What is the ratio of RX-DRP to RX-OK? If higher than 0,1% then tuning is needed.
RX-DRP means that firewall does not have enough FIFO memory buffer (descriptors) to hold the packets while waiting for a free interrupt to process them. What does this mean? In a very simplified explanation it means that the memory buffer on the NIC itself is not emptied quick enough by the CPU before new frames arrives.
To check for network buffer errors on that NIC run this command:
netstat -ni | grep interface_name (look for RX-DRP)
What kind of NIC hardware do you have on that interface?
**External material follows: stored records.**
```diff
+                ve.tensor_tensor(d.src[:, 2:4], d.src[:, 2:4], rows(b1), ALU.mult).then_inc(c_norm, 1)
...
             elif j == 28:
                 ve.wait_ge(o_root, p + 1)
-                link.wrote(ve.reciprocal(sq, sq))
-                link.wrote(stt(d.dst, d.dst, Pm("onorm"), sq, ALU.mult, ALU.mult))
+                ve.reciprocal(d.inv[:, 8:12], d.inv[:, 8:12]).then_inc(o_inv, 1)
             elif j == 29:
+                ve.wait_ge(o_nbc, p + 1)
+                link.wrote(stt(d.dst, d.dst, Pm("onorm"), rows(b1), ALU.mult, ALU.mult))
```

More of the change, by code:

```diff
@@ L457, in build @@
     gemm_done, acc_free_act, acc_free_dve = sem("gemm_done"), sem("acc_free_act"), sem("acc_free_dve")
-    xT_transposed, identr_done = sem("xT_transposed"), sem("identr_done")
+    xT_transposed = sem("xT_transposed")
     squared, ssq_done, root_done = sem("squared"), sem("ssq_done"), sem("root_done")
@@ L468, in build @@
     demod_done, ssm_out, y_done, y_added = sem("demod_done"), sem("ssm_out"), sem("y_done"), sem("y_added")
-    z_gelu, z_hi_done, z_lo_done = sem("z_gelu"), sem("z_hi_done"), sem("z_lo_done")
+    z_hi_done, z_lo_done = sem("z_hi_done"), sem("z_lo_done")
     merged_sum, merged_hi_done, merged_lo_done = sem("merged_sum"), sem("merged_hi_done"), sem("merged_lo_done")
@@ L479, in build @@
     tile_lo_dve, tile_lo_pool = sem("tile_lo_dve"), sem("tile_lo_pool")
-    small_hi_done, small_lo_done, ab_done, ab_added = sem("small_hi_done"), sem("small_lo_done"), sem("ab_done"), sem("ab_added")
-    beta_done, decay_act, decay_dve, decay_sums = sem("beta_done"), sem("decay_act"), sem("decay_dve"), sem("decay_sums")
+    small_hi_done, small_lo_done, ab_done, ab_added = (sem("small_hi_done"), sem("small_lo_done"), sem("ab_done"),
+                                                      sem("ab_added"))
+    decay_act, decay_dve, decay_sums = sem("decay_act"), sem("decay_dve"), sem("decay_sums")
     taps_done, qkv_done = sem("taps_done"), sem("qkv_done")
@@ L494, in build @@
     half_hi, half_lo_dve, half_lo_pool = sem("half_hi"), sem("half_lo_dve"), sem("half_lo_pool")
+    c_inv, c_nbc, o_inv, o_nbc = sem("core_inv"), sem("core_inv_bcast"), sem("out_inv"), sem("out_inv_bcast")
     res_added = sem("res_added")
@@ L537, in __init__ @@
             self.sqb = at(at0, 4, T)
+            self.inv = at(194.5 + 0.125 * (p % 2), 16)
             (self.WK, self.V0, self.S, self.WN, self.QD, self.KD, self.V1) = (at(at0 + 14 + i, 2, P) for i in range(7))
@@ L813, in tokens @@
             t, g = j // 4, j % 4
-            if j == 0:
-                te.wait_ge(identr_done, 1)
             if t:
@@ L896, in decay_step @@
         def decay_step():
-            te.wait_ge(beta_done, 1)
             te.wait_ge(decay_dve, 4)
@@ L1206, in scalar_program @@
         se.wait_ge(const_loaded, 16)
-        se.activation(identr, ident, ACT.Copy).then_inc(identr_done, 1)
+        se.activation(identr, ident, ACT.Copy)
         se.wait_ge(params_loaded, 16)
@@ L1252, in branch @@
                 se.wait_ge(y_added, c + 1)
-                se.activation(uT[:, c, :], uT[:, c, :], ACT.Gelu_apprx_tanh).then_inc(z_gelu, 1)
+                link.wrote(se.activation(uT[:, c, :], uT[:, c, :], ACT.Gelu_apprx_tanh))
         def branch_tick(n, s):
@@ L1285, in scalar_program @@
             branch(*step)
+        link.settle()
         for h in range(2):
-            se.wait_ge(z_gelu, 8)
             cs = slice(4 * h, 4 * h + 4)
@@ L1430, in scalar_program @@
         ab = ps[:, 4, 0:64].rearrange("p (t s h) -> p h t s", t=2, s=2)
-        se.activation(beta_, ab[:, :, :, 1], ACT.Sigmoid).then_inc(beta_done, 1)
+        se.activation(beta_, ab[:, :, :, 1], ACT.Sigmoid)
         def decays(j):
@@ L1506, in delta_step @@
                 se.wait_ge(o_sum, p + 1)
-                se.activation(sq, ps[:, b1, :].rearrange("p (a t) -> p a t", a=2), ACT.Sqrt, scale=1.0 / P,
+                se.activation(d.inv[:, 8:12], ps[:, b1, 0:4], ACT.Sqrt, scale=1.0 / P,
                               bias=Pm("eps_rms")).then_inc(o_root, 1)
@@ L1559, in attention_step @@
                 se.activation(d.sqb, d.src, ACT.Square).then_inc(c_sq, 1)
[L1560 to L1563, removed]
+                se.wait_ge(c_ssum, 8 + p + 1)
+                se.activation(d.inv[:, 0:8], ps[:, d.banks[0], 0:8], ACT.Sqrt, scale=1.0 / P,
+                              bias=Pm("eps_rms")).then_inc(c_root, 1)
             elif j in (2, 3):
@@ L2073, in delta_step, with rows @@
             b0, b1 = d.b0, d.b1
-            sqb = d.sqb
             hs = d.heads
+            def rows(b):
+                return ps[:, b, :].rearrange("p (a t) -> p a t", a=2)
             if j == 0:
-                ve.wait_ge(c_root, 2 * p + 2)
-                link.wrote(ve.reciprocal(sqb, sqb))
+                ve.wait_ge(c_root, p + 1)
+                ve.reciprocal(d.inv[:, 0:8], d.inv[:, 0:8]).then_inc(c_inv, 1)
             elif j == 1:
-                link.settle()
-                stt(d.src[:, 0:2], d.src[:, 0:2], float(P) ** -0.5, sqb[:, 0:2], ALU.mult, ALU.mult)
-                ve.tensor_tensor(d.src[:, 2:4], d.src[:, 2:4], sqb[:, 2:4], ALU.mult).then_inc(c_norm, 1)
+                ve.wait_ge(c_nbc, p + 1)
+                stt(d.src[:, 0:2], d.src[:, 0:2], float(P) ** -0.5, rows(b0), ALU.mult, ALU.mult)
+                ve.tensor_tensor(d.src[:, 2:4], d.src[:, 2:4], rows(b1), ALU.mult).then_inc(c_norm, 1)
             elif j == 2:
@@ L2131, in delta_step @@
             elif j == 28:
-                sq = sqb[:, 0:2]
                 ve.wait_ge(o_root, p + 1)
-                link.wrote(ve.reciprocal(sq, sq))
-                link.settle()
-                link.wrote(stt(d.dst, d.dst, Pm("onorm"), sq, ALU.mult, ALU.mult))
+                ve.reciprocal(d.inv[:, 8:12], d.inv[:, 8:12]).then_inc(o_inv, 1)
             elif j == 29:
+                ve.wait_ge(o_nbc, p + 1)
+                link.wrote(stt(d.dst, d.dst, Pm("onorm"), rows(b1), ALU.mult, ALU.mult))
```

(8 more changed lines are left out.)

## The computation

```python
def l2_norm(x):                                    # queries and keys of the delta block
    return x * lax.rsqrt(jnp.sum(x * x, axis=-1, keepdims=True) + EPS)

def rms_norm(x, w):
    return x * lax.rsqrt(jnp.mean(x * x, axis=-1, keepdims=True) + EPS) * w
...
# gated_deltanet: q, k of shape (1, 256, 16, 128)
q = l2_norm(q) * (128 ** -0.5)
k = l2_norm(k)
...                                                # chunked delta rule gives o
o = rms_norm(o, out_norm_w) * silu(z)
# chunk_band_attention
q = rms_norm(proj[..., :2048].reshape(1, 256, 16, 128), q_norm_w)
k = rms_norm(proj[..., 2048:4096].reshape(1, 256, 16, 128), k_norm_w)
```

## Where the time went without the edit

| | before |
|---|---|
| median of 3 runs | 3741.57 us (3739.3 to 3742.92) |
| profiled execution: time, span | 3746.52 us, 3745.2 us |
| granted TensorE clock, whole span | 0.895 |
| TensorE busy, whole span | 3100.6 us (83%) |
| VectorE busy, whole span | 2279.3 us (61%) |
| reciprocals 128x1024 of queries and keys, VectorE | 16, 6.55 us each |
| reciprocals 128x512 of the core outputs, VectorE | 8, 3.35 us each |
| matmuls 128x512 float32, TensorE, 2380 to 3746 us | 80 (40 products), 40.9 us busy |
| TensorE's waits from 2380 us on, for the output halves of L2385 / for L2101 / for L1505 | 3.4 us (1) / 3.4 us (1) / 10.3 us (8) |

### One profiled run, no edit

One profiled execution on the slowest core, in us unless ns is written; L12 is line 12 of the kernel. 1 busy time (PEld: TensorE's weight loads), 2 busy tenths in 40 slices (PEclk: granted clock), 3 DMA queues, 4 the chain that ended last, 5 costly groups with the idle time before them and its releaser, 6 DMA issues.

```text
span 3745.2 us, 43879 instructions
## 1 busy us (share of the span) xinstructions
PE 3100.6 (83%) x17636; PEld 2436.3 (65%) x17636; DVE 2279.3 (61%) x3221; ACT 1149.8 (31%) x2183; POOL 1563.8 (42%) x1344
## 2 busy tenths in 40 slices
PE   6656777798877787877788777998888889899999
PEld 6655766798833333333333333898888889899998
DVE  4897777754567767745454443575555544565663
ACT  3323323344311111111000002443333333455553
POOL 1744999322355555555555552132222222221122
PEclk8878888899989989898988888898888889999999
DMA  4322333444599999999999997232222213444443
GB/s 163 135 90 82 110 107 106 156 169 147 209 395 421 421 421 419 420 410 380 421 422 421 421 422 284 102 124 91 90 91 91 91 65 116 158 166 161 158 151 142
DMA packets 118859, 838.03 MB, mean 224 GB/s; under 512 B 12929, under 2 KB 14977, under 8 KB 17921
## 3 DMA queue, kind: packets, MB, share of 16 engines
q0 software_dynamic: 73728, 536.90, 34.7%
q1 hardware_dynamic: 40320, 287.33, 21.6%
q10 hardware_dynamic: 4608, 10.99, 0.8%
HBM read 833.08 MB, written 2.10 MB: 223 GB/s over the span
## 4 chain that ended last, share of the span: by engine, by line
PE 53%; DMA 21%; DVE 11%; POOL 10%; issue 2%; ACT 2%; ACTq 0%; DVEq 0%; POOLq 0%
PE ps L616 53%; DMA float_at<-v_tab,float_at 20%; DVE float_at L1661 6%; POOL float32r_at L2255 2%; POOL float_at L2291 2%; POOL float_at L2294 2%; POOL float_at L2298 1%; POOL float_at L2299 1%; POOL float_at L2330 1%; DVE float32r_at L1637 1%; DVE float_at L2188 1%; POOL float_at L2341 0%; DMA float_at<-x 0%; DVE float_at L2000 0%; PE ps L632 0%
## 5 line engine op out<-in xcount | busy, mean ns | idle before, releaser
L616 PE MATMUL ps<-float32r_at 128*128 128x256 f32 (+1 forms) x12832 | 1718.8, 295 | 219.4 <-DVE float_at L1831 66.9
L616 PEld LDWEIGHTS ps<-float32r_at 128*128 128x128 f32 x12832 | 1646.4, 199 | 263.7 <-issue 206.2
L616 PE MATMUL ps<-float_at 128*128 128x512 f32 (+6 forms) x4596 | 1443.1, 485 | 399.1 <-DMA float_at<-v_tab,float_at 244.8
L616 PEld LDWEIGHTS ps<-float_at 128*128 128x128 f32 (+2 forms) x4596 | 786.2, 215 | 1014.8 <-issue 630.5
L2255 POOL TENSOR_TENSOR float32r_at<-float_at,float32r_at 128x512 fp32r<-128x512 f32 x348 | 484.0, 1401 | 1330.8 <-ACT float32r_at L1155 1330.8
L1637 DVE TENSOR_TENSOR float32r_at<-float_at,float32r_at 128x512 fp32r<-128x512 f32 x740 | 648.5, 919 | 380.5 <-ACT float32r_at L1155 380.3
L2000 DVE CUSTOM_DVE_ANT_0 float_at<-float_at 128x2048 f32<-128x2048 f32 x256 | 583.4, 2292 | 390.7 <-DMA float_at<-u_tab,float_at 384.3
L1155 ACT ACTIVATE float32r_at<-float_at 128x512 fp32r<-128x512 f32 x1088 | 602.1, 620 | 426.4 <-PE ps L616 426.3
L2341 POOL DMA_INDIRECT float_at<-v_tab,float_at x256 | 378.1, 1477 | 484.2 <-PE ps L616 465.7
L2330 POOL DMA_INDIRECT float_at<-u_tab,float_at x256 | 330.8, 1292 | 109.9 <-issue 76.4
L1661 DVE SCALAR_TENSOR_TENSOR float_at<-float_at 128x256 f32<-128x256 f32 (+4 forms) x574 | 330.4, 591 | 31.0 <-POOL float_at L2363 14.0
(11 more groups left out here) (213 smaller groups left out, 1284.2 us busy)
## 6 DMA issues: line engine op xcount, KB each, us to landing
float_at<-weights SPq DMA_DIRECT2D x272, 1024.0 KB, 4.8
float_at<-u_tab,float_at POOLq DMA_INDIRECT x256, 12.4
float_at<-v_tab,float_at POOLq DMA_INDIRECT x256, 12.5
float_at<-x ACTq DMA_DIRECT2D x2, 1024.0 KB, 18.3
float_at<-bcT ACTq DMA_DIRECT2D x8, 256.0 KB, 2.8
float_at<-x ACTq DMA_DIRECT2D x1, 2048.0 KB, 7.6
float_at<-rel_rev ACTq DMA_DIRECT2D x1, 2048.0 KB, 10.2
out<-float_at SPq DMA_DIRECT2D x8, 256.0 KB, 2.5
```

ethtool -i interface_name to check what driver is used. If the driver is bge or tg3 then it's Broadcom which is not recommended for production traffic. If the driver is E1000, e100e,igb,ixgbe or w83627 then it's Intel which is recommended and can provide doubling of performance without additional tuning.
Increasing ring buffer size is a common recommendation but not desirable. The best way is to allocate more core processing resources.
4096 is the maximum ring buffer size on most NICs. 256/512 is default. What did you increase to? Why not set to maximum? Because if the buffer size is larger it also means that it takes more processing to service that buffer. Coming back to the actual problem, not enough CPU resources to empty the RX ring buffer. But in some cases there is not sufficient processing resources available because of underpowered firewall and increasing ring buffer size is the solution.
Run also the command sar -u to take a look at your CPU utilization or if you have the monitoring blade present for graphical view.